* Task objective *
Within the records, find every line that includes the word "covers" and copy it.

[Stored dataset items]
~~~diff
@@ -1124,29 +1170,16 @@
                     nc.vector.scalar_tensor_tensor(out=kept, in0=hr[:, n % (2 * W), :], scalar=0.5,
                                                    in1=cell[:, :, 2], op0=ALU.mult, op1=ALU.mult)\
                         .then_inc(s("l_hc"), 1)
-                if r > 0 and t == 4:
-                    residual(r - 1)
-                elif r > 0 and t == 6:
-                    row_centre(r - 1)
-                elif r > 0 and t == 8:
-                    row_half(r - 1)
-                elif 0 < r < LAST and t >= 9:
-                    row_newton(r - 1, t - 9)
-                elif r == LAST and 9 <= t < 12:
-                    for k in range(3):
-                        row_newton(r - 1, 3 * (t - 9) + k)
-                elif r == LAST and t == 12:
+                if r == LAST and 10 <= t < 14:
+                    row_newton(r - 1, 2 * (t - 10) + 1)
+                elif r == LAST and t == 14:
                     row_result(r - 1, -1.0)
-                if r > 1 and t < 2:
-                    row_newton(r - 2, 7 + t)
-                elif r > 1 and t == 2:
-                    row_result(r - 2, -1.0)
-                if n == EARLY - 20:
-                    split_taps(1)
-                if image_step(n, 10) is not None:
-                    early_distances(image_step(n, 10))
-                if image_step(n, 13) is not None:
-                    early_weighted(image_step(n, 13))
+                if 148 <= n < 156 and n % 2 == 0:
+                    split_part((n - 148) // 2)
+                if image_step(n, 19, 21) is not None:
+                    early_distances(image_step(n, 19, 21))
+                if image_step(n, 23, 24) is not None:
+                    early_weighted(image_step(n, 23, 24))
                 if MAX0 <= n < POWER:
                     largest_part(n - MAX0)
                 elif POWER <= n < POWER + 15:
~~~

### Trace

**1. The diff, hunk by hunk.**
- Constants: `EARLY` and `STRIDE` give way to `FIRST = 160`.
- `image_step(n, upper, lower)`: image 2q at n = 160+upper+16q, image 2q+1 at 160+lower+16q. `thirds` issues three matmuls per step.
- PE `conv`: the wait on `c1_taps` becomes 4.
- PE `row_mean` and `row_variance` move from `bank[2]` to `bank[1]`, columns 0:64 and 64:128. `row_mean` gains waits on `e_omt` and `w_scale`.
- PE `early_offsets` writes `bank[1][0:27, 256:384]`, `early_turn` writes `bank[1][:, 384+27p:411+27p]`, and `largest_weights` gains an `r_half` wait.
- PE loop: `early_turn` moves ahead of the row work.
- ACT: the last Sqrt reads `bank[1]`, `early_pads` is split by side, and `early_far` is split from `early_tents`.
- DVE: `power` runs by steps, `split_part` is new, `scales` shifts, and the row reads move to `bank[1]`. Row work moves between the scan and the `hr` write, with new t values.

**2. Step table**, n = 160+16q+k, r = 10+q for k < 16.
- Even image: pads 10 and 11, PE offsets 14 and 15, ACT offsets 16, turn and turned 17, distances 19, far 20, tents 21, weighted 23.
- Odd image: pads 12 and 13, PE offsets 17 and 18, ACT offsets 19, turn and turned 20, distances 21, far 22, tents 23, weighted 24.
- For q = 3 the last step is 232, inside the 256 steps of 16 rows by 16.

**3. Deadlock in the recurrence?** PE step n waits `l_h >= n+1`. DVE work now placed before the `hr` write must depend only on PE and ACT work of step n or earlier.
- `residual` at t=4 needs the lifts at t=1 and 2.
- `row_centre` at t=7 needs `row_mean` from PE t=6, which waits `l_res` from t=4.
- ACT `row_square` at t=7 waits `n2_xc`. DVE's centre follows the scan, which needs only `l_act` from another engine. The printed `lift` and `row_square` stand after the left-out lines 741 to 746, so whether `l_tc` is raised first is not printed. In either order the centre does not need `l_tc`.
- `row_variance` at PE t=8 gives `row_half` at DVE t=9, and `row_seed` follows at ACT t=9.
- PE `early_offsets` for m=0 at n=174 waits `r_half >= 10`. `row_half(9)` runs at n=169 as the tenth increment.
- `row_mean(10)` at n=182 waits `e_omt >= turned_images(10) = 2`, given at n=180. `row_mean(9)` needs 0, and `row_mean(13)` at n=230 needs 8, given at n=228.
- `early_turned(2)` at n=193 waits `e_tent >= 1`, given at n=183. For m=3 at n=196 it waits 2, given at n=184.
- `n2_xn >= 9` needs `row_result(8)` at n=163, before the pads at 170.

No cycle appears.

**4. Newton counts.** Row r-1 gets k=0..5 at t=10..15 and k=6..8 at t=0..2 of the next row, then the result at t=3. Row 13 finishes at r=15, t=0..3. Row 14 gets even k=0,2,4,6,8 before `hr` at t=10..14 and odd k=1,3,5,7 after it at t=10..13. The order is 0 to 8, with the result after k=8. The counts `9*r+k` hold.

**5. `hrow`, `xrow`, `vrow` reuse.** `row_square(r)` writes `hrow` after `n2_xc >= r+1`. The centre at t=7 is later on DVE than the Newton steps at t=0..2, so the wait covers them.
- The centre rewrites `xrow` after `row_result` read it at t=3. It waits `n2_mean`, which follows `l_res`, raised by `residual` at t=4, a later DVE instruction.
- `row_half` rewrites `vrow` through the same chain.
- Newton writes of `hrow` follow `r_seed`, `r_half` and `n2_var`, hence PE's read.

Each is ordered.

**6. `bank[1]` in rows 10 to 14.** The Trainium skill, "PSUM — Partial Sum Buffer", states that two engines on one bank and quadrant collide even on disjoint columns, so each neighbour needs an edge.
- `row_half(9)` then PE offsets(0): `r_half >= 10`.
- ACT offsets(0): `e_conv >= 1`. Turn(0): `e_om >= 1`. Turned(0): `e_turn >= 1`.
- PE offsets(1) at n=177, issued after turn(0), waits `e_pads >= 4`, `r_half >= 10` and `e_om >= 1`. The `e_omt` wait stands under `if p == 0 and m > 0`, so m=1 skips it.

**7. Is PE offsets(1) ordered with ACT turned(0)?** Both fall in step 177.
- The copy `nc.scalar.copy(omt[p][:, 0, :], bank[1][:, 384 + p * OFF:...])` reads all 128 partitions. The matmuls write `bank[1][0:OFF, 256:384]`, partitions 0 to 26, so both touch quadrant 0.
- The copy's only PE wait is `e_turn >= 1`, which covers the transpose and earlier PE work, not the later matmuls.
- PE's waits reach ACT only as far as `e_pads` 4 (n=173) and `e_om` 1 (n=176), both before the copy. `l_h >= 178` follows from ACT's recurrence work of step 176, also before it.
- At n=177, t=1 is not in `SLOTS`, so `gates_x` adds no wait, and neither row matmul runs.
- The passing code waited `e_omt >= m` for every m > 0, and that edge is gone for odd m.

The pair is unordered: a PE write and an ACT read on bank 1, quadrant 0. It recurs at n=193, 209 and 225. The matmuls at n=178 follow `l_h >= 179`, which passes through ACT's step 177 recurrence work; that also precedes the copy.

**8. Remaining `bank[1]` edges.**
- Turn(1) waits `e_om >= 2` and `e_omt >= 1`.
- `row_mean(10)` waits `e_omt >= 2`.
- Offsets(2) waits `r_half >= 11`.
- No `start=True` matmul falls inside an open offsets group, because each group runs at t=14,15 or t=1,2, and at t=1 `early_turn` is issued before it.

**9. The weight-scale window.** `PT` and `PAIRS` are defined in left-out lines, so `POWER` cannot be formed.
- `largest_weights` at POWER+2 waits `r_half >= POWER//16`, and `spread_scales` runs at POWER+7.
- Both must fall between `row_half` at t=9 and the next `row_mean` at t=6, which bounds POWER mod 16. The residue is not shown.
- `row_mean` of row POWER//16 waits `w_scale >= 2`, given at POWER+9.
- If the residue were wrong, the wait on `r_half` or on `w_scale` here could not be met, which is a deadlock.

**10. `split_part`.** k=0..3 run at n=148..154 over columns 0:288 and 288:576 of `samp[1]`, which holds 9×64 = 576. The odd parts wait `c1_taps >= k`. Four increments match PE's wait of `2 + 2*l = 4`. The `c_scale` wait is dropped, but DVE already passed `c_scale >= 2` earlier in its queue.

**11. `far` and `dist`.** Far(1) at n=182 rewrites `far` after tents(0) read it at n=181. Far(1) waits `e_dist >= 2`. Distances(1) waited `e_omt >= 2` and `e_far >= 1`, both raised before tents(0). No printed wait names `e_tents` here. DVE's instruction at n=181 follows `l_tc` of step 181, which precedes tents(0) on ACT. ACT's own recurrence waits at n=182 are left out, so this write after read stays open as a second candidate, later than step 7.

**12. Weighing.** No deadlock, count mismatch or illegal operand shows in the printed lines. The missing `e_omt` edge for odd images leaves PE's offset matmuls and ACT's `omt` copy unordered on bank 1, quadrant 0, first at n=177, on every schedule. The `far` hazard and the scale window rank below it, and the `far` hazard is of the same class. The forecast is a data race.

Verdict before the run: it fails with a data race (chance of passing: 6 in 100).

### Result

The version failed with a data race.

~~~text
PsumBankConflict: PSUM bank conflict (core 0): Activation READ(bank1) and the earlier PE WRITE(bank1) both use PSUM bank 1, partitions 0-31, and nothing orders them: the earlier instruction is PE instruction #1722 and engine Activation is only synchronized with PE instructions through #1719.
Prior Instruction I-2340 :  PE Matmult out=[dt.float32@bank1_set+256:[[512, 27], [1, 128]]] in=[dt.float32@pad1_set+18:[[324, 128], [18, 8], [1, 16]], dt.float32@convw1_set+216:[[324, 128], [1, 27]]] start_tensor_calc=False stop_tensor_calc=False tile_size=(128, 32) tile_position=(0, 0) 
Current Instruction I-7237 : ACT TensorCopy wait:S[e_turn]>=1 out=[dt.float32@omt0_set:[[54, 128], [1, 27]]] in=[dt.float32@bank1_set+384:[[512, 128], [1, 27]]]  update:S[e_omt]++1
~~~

* Solution for this problem *
**5. `hrow`, `xrow`, `vrow` reuse.** `row_square(r)` writes `hrow` after `n2_xc >= r+1`. The centre at t=7 is later on DVE than the Newton steps at t=0..2, so the wait covers them.
- The copy's only PE wait is `e_turn >= 1`, which covers the transpose and earlier PE work, not the later matmuls.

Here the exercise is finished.